Recognition hits. The old fool hugging the daylights out of me is Jimmy Clyde Lewis, the most unpopular, most obnoxious, most unattractive, least athletic, worst dancer and least likely to succeed in high school history.

He squeezes me again and he may have broken my rib.

"Lemme look at you, girl." He must have eaten all the deviled eggs on the buffet table; his breath smells like a coffin.

"Lemme see your ring finger," he commands, sounding too much like Fifty Shades of Grey. I'm glad I cleaned my wedding ring this morning. I snatch my hand away and dazzle him with a ten- karat smile. "Back off, Bubba." He blanches as though he's been hexed.

A giggle sifts through the swell of noise from behind me. It is a woman old enough to be her own mother. The genius who invented name tags deserves a Nobel Prize.

"Martha Linn?"

She giggles again and then opens her arms. It has been 50 something years since we've seen each other and I don't mean to be cruel, but it looks like the word diet was not her priority.

She steals the next half hour from me by relating every inconsequential thing her grandchildren have ever done or not done. Having to hear the Social Security numbers of all seven of her grands constitutes cruel and unusual punishment. In Martha Linn's case, TMI is a huge understatement.

When she stops to catch a breath, I jump in like Esther Williams in a 1955 swim film. "I call mine the grandkids from hell,” I say.

No sooner have the words left my lips when she jumps away like I'm breathing fire. Hands that patted me with warmth turn into fingers threatening my eyeballs.

"They gotta be saved," she shrieks. "The Rapture, don't cha know."

She took me seriously so I back away as though she has explosives strapped to her sizable waist.

"Oh, Martha Linn, let me explain..."

She covers her ears, squeezes her eyes shut and shakes her head.

"I'm not listening to blasphemous words from your sinful lips." Her voice is a whisper. Then she opens her eyes. "I'll pray for the evil to be flushed from your soul."

Dropping to her knees, she mutters what I assume is a prayer, although I'm not sure because she's speaking in tongues. I need to get out away before she opens her pocketbook and brings out rattlesnakes. Could this be the same Martha Linn aka Martha Sinn? She was the only person who knew how to roll a doobie.

By this time, I'm in need of a dry double martini and I don't care if it surprises every snake handler in the Southeast.

There's David who was so quiet he was almost invisible. Now he's graced with large, sympathetic, Omar Shariff chocolate eyes and I'm torn between staring at him and finding the martini of my dreams.

My voice is steeped in angst when I say to him, "David, do you drink alcohol? Please tell me you do."

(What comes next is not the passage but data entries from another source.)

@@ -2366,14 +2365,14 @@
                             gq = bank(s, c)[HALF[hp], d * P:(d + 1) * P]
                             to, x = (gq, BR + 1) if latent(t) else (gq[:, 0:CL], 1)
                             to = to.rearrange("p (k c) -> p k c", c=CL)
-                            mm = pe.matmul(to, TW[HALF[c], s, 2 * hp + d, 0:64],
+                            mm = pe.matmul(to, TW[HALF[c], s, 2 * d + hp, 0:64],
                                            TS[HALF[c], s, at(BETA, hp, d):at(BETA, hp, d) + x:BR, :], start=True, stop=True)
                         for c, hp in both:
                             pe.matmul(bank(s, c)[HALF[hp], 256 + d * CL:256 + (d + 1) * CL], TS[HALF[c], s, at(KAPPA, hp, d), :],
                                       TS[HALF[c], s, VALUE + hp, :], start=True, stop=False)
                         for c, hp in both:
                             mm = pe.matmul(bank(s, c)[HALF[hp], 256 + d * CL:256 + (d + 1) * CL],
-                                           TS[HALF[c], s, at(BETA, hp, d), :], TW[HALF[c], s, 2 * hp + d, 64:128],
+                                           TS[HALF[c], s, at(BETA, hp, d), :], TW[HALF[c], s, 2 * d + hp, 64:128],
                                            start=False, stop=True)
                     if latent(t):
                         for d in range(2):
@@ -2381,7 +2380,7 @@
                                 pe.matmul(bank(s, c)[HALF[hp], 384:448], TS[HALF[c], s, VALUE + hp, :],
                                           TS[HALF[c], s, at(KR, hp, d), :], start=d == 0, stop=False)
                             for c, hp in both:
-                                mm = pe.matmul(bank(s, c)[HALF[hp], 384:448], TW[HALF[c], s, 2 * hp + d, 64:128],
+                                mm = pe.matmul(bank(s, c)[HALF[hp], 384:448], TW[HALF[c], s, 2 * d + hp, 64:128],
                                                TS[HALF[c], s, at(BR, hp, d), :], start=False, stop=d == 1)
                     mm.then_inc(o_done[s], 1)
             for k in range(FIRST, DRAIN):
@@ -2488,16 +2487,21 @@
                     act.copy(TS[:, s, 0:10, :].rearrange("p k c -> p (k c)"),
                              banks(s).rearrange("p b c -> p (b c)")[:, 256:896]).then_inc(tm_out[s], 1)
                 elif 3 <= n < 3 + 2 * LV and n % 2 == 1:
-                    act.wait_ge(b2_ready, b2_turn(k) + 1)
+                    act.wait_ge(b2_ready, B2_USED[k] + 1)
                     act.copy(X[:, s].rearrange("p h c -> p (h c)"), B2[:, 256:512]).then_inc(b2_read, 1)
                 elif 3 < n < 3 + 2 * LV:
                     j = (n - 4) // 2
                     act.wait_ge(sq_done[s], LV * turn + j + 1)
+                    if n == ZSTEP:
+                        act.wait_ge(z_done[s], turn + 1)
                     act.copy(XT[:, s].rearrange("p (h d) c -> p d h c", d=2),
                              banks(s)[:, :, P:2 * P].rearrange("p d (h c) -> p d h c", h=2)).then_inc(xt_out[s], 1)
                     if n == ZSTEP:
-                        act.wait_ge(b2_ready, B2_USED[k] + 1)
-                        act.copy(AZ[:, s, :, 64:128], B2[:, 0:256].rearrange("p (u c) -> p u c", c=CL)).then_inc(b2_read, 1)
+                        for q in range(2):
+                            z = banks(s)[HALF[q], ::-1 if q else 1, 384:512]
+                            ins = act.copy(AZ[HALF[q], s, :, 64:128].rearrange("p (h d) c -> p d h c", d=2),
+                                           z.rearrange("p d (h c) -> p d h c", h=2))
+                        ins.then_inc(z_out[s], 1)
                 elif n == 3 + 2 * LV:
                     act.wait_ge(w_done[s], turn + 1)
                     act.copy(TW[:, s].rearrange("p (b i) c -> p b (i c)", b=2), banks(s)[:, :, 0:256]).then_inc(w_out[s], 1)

Laughing, he nods his head. "Like a fish so says my wife, Grace Ann. We were chilling out on the porch when we saw you getting a baptism by fire, courtesy of Saint Martha Linn. Grace Ann told me it was time for me to grab a slingshot and do my David and Goliath thing, so here I am. She's the one holding up the martini glass," he says, with a big grin.

I glance over his shoulder at Grace Ann and blow her a grateful kiss.

Like it says in the Bible, "By grace, ye shall be saved."